Rosalía declaró que, aunque siempre ha estado rodeada de ideas feministas, no se considera moralmente tan perfecta como para pertenecer a un «ismo». ¿Y por qué hay que ser perfecta para ser feminista? ¿Y si todas esperáramos nuestra propia perfección para ganarnos la medallita, qué sería el feminismo? Precisamente, creo, el feminismo es una revisión de cómo vivimos y cómo nos pensamos a nosotras mismas y a las otras: es un toquito en el hombro con la punta de un dedo índice que nos permite detener el automatismo y darnos cuenta de que es automatismo, saber que hay otras formas y ciertas certezas que nos parecían naturales, venidas con el cuerpo mismo a este mundo de plantitas y moho, en realidad son sintéticas y dan un poco igual. Y hay una cosa fuerte. Ser feminista es encontrarte una y otra vez con que debes, a veces, desoírte. Tú misma has sido construida en el sistema que te oprime. Tú misma fabricas ideas antifeministas sin darte cuenta y poco a poco vas afinando el filtro, pero requerimos revisión constante. También nosotras.

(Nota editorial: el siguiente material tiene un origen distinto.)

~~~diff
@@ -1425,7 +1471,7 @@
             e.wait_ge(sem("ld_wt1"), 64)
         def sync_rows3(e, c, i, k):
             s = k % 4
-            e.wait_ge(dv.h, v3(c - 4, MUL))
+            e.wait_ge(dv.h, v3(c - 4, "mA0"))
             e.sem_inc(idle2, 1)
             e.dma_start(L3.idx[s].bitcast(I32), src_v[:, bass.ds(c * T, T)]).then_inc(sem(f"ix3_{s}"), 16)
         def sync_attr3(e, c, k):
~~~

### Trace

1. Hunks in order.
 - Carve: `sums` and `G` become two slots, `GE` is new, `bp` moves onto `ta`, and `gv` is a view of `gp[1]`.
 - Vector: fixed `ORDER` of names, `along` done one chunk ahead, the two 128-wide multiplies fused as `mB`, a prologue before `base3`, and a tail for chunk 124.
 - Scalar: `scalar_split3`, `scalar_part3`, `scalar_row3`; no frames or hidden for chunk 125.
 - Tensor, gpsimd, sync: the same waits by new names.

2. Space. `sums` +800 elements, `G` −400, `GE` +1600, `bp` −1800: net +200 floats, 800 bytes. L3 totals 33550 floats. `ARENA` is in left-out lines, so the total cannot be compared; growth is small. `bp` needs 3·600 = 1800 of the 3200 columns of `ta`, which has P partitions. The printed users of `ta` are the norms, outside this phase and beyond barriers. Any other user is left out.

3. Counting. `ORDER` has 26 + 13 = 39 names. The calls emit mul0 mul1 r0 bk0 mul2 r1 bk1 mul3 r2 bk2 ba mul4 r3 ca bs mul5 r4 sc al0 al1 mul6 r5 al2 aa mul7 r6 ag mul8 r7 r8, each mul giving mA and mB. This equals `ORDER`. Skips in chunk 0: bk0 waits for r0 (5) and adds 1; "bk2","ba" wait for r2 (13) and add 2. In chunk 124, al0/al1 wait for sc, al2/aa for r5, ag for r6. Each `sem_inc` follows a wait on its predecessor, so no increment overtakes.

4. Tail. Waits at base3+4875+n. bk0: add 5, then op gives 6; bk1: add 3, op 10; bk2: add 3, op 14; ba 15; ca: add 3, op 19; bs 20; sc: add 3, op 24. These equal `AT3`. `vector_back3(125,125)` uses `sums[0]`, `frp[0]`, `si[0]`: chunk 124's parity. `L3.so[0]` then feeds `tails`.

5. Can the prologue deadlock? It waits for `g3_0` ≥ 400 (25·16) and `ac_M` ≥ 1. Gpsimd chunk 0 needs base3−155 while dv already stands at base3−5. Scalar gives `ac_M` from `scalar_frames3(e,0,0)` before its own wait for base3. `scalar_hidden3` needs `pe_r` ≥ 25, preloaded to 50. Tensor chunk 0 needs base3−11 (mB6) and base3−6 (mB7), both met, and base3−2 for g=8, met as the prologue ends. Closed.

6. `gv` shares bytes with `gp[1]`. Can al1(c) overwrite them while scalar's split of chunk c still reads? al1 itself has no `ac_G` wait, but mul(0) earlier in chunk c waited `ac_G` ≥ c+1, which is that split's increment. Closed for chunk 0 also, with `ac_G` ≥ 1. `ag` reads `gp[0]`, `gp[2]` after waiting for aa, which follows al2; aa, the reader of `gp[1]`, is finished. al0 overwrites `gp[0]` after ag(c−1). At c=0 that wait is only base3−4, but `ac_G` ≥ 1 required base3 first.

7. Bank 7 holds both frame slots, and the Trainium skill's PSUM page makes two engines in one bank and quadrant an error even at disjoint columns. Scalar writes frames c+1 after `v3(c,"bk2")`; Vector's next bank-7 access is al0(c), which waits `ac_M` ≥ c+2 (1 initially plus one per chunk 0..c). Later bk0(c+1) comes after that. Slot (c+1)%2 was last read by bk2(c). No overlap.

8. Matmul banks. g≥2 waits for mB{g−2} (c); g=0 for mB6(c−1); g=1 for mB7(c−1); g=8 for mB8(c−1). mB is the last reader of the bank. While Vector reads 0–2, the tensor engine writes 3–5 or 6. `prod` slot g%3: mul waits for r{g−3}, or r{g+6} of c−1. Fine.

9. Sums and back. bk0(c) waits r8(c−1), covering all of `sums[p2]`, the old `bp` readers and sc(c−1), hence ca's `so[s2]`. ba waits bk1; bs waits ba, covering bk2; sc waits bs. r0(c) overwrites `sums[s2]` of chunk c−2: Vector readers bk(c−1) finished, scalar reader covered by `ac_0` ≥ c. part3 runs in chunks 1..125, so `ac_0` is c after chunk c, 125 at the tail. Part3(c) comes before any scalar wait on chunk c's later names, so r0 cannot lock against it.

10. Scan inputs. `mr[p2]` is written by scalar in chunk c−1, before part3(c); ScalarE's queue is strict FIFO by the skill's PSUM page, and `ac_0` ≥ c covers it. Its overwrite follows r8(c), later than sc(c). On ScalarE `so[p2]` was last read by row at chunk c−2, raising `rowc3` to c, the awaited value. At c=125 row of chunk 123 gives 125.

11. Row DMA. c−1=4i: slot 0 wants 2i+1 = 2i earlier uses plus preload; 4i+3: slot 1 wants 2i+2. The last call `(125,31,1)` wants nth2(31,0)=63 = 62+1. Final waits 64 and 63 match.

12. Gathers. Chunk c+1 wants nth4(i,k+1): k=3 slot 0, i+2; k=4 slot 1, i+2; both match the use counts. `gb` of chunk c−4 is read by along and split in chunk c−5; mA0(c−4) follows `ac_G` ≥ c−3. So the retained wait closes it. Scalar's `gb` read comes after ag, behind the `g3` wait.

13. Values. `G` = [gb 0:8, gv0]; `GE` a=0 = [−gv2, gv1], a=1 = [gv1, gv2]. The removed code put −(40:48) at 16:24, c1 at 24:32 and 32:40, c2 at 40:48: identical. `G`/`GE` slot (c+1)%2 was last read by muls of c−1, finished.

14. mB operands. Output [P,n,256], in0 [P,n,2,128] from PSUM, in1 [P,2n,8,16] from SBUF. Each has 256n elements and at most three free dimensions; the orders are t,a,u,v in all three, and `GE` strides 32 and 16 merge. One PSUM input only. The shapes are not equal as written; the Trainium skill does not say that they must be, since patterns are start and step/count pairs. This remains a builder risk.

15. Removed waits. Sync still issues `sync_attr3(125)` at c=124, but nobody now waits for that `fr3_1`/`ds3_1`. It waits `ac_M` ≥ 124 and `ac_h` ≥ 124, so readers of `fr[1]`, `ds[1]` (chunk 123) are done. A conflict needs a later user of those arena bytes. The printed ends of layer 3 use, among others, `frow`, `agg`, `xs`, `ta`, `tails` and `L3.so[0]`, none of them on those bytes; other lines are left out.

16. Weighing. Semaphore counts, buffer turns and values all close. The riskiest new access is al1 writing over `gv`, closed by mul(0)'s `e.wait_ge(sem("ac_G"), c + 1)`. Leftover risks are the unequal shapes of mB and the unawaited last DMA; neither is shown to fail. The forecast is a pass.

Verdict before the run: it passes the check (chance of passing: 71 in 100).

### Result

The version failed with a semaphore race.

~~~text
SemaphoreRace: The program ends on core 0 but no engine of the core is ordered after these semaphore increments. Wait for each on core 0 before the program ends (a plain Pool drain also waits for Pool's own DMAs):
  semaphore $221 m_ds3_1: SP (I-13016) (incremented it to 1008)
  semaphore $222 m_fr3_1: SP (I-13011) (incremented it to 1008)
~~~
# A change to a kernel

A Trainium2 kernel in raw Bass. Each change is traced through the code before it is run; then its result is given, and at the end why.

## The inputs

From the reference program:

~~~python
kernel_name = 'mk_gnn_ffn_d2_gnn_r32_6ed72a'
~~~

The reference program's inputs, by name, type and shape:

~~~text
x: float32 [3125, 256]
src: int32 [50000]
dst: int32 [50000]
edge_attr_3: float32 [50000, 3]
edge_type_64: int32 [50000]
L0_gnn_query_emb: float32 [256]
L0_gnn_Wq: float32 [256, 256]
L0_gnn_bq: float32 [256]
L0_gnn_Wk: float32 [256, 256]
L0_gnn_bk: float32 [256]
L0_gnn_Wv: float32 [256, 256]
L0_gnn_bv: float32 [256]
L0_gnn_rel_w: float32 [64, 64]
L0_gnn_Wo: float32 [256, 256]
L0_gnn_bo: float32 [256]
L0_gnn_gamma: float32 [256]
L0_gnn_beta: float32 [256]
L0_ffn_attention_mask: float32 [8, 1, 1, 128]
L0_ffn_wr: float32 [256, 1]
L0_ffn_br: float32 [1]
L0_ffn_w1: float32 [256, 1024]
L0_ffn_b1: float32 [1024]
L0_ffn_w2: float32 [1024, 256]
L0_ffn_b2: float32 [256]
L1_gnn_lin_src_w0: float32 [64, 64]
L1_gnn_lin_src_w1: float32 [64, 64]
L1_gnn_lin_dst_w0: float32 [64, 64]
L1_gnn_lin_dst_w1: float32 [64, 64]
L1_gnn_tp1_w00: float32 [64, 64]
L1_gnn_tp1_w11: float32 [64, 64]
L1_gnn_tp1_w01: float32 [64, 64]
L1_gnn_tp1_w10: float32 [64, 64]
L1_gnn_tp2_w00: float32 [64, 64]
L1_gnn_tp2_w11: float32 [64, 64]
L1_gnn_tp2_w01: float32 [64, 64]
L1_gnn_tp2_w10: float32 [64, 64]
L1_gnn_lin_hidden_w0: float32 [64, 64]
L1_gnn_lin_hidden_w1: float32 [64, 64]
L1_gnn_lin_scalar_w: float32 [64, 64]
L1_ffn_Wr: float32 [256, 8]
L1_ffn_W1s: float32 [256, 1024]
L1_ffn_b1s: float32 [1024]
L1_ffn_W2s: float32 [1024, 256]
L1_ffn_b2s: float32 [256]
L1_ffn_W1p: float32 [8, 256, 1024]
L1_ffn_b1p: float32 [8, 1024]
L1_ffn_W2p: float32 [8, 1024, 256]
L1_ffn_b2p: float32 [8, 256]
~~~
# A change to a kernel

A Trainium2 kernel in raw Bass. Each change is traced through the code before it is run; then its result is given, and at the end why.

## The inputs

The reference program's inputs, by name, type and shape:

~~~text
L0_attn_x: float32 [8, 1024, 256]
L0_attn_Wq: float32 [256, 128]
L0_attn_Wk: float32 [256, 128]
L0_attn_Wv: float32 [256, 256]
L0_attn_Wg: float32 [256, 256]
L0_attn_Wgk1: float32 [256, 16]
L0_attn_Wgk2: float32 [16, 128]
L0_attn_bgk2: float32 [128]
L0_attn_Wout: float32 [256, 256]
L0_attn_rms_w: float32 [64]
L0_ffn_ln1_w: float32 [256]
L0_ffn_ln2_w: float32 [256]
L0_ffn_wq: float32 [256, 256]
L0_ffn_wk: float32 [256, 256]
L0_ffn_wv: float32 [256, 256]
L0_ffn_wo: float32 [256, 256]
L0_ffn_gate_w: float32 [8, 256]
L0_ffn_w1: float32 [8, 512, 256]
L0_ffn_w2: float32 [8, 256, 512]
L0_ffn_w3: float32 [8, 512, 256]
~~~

Entonces, claro. Ser feminista es acoger esa impureza, tiene que ser eso, pasar por ahí, porque la exigencia de pureza (todo bien a la primera mi primer impulso siempre el más moral y yo una especie distinta a la que no le ha permeado nada de su crianza nunca nunca) nos aleja de poder cambiar. No sé si la palabra es cambiar. Entender. Intentar. En cuanto a la cuestión feminista, creo que el verbo «intentar» es utilísimo, porque, cuando una intenta algo, se arroja de verdad y asume el fallo posible y busca esquivarlo como mejor sabe y con lo que tiene. Cuando intentamos, no desistimos ante la idea de «igual yo no puedo», asumimos que desde la imperfección se puede hacer cualquier cosa y eso es un poder. Intentar nos responsabiliza. Y creo mucho en eso, mirarnos de verdad, sin buscar nada en nosotras, para poder hacernos cargo de lo que sabemos que no hacemos bien y entender qué es lo que sucede cuando no lo hacemos bien y crecer.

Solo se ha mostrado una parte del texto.